More than 80% of leaders felt their organizations responded to the pandemic reasonably well, yet more than half acknowledge there is a significant crack in the foundation. The pressures of the ongoing crisis weakened the strategic strength of most companies, their resilience is strained.
Yet, about 18% of leaders positioned their businesses to grow stronger during the pandemic and are set to outperform further as the next phase of our market emerges.
What are they doing differently?
Leaders of outperforming companies are proactively shaping new ways of working. By focusing energy and attention on how people work together, businesses are building capacity and capability to move with agility and speed to take a competitive position.
At the root of the way people work together is culture. And the critical point leaders of top-performing organizations understand is that the culture experienced before the pandemic is not the same as it is today or will be going forward. The environment shapes behaviors and the pandemic lasted long enough and impacted our lives deeply to the point of permanently shifting those behaviors. People are not the same as they were.

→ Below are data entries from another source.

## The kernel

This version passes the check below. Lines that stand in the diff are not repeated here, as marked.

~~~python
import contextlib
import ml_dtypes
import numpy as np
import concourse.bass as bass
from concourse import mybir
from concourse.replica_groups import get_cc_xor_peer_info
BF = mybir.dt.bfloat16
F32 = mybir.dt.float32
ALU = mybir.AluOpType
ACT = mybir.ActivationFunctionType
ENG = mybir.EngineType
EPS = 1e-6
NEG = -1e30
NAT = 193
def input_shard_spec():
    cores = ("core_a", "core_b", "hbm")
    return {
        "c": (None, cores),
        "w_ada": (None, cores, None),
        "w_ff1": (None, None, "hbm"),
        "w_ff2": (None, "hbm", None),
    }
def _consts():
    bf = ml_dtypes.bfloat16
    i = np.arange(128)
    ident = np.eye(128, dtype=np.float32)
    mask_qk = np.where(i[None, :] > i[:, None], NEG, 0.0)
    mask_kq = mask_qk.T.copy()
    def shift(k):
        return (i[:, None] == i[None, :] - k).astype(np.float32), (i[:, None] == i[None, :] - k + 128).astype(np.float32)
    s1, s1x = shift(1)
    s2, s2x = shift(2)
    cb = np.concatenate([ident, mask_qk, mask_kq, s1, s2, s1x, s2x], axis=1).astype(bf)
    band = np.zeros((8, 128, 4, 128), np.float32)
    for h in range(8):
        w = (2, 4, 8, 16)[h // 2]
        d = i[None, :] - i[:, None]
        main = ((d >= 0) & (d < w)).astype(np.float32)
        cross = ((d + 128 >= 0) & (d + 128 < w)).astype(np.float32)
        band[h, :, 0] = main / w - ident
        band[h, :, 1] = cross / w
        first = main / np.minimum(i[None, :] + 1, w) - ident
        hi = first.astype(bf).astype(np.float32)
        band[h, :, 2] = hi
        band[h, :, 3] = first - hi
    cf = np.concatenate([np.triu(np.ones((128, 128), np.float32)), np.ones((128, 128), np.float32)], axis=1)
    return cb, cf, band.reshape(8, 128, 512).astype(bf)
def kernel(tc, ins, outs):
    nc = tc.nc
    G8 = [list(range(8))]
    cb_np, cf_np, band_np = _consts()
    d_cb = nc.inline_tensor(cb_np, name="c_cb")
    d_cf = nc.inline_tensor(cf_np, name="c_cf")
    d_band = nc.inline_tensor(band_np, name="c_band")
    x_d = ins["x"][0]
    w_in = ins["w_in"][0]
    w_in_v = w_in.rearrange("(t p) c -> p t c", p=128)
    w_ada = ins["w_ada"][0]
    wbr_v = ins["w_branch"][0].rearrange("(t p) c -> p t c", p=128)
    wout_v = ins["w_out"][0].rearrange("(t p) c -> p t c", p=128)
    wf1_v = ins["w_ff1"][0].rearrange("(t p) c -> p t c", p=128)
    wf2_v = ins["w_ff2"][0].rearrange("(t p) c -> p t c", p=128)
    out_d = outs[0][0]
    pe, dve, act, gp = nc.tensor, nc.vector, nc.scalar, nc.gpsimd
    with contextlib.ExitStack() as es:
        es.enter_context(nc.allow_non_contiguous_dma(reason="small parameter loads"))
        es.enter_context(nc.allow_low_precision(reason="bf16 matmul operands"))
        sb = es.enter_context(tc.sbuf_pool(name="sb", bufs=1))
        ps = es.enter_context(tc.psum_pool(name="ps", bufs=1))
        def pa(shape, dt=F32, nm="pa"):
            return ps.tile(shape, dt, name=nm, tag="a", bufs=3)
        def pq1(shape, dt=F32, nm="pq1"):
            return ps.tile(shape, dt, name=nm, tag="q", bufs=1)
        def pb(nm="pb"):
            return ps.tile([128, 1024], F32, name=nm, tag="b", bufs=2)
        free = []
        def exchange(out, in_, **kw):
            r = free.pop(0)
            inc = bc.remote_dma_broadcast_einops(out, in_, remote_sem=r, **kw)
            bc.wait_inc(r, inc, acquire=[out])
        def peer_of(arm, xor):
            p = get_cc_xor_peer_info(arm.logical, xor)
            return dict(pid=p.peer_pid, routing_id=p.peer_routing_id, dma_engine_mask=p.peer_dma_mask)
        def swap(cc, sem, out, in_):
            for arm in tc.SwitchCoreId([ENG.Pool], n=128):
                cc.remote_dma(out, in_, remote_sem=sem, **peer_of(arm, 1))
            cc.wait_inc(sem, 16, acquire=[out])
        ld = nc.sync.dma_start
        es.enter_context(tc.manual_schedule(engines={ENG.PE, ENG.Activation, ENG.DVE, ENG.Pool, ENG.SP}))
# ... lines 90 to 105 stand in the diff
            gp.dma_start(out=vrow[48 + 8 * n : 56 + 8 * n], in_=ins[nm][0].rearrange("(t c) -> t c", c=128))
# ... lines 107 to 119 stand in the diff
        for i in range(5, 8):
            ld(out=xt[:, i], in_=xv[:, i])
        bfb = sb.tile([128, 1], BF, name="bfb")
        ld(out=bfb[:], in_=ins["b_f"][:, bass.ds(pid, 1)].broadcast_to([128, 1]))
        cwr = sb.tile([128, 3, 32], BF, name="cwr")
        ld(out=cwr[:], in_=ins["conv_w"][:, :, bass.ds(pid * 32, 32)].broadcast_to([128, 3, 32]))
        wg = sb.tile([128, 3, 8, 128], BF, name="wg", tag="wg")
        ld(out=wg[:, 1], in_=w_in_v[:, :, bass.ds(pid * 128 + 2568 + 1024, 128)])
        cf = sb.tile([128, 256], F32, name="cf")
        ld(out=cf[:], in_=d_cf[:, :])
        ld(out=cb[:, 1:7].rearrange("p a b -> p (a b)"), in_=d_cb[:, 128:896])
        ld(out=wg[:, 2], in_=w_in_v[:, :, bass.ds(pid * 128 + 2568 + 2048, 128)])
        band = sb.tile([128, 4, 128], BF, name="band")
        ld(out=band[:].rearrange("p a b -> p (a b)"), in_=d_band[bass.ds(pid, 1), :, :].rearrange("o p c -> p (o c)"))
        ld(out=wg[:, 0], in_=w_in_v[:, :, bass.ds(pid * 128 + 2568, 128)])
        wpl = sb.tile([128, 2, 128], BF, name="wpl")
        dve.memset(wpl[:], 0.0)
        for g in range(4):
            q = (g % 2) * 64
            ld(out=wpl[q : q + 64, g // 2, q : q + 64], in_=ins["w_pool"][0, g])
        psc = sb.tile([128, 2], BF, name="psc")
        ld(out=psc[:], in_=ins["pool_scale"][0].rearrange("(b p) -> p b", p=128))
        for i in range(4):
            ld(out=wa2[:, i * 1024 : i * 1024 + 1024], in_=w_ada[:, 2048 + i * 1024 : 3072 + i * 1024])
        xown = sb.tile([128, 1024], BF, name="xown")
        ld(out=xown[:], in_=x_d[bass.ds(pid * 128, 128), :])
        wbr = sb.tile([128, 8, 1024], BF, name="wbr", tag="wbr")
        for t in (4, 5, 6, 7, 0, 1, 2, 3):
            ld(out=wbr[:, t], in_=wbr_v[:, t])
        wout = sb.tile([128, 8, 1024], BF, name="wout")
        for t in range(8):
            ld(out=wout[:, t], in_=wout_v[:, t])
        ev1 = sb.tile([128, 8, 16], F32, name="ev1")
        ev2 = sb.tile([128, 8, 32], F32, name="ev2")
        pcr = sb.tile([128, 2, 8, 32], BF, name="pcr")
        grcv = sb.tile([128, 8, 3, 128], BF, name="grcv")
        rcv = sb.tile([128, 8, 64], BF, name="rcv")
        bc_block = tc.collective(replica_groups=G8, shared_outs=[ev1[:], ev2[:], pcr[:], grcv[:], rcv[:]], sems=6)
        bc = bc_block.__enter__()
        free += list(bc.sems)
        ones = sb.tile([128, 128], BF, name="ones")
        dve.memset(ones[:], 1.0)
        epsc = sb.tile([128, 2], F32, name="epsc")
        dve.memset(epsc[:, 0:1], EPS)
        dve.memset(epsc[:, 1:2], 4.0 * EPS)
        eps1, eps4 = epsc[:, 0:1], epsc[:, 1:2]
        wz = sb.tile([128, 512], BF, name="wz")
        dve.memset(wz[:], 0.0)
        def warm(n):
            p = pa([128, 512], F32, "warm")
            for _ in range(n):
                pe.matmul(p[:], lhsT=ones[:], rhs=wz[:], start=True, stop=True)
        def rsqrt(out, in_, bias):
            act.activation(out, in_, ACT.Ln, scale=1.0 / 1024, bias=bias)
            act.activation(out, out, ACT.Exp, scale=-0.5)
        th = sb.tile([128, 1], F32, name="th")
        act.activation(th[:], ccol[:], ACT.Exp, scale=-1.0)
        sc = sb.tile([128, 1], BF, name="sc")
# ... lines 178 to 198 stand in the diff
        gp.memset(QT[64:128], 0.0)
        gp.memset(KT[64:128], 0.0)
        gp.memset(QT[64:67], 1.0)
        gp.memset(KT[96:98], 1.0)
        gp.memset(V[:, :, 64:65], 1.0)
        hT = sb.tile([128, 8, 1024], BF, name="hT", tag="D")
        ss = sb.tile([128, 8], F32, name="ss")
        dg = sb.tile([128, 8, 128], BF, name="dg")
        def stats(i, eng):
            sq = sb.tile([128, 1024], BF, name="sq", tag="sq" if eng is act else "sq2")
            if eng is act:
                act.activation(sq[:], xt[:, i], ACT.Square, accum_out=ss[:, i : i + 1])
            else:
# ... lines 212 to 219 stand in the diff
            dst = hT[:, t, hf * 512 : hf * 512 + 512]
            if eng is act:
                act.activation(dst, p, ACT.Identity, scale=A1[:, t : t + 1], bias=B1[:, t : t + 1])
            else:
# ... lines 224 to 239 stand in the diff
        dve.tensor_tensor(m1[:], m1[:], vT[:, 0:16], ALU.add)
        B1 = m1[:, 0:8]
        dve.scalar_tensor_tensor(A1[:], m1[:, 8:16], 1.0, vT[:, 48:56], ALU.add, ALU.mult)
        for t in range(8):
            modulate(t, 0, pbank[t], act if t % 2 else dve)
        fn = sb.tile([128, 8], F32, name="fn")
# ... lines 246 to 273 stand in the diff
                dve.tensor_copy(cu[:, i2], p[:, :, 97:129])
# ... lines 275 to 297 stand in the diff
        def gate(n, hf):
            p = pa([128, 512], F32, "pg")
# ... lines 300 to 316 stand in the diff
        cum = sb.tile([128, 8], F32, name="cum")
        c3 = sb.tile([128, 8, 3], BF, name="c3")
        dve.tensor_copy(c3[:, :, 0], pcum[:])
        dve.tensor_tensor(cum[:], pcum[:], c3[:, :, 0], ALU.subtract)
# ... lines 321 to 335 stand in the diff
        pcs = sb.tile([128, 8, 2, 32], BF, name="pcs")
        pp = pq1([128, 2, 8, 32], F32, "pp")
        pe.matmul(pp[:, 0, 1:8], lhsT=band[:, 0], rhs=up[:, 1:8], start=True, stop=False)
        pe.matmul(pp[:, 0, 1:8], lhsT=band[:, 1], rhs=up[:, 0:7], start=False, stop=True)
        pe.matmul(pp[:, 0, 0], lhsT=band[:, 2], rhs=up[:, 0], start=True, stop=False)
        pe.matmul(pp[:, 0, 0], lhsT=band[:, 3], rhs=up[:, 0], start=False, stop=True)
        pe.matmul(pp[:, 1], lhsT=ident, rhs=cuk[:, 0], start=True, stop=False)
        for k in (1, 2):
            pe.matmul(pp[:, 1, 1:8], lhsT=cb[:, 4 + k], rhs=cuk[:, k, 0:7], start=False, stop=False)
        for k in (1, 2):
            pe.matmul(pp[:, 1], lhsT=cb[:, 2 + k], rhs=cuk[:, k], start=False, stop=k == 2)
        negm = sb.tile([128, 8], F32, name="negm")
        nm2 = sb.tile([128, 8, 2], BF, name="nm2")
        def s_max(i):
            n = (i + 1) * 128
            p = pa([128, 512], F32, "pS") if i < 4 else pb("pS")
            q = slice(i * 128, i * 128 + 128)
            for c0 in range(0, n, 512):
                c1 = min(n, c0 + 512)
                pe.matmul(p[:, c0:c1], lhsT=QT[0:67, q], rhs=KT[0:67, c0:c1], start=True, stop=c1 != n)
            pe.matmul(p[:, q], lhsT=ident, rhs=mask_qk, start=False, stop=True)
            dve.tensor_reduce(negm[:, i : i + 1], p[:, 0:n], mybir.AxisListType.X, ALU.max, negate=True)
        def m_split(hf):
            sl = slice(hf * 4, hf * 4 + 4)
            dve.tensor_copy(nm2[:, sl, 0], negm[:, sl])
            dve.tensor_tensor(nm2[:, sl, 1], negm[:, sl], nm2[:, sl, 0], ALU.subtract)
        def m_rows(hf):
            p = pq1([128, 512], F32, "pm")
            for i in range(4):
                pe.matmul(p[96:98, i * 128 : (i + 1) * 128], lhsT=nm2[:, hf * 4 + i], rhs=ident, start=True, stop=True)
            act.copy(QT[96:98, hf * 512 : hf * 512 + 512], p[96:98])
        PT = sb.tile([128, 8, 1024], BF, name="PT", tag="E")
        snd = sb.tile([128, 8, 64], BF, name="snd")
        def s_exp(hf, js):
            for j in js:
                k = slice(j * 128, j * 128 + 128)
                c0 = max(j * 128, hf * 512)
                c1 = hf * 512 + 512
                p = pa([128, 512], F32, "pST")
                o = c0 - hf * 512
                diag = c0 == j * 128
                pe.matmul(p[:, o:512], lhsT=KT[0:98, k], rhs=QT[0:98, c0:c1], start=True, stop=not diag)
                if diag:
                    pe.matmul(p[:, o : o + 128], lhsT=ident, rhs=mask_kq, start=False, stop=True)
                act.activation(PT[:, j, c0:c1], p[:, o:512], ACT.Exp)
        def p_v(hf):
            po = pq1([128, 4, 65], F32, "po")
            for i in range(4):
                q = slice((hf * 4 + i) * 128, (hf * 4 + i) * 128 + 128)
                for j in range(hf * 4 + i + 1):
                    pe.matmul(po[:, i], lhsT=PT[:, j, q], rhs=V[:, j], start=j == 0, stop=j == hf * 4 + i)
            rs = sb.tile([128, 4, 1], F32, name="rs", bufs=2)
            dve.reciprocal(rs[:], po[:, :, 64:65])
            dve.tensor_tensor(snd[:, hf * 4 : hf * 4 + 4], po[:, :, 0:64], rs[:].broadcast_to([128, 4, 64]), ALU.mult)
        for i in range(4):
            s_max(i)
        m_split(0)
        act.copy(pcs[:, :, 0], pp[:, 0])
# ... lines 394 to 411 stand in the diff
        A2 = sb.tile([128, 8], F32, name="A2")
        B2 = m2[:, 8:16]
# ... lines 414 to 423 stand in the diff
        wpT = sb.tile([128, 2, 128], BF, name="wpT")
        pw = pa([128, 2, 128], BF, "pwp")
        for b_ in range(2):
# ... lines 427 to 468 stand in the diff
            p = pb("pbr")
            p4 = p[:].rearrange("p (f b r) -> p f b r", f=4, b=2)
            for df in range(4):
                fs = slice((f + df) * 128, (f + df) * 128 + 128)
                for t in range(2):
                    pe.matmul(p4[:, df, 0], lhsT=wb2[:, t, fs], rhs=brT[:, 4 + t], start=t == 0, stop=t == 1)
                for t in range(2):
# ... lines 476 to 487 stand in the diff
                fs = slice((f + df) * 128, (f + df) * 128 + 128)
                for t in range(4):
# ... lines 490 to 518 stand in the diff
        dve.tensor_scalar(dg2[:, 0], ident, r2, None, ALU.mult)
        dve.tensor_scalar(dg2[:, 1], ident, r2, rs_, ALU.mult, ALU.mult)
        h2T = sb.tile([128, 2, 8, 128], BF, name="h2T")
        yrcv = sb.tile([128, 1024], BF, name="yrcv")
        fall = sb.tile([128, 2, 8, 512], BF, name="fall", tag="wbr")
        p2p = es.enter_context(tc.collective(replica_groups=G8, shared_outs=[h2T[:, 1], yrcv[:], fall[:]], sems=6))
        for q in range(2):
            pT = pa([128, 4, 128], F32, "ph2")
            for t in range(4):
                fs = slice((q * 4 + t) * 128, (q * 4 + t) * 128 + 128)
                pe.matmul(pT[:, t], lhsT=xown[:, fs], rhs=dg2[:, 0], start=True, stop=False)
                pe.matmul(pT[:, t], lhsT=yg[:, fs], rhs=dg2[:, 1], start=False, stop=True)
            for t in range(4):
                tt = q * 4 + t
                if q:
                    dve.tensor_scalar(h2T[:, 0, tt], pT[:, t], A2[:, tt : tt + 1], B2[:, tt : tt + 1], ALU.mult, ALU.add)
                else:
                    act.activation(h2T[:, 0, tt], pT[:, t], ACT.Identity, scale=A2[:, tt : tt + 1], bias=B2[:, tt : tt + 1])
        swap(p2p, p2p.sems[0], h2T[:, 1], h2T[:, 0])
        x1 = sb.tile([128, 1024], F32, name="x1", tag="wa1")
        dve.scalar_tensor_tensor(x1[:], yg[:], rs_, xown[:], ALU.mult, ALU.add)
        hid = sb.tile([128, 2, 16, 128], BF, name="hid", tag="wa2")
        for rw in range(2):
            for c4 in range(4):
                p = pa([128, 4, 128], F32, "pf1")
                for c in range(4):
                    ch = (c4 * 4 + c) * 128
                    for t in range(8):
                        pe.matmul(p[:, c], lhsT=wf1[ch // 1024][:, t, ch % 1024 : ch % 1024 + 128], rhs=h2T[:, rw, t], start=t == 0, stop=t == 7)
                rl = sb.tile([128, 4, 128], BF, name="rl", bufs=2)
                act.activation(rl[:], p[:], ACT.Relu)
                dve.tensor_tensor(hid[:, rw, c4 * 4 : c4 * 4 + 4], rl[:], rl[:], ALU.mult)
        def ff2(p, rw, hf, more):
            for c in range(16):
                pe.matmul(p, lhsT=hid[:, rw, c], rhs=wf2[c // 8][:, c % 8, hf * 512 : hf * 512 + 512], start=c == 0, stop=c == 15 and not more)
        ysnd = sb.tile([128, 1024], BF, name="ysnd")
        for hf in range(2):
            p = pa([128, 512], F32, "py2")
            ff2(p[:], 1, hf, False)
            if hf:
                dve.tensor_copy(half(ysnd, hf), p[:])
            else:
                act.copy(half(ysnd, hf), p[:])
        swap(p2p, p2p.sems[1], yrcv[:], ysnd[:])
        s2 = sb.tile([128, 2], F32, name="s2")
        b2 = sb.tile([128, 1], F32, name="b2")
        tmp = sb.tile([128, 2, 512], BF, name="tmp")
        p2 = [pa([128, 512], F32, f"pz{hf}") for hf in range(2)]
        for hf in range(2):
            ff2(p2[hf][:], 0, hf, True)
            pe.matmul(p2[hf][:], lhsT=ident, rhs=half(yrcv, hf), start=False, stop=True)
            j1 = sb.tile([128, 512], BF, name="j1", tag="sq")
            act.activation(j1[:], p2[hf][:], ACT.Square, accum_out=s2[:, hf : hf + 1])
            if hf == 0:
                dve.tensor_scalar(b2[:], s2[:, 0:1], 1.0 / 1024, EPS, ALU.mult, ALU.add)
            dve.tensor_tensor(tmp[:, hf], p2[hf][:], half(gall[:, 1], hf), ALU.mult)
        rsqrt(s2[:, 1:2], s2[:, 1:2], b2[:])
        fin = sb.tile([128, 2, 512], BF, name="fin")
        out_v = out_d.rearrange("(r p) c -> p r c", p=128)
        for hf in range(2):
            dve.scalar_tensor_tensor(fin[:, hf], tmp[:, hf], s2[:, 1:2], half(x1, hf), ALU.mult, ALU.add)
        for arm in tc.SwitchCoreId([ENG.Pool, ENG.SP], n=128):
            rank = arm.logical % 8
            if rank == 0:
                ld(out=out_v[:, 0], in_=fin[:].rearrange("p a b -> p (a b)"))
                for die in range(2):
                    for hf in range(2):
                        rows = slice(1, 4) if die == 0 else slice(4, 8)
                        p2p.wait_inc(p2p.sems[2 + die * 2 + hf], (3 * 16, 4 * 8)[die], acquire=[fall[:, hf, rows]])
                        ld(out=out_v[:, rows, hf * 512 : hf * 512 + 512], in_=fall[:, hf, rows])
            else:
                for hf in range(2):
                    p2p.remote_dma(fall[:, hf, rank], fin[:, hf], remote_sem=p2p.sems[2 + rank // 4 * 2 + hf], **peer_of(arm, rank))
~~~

But right now, leaders have the unbelievable opportunity to remake the culture of how we work together deliberately and proactively in a healthy way – companies with healthy cultures return three times greater results than others.
So, what is culture?
In simple terms, culture is a predisposition to behave in a certain way. It is a common set of behaviors and the underlying mindset that shape how people work and interact with each other day-to-day. As 85% of performance results from the collective work of people (not individual contribution), smart leaders are moving to learn from the pandemic and create healthy working environments where people can be at their best together.
What actions shape a healthy work environment?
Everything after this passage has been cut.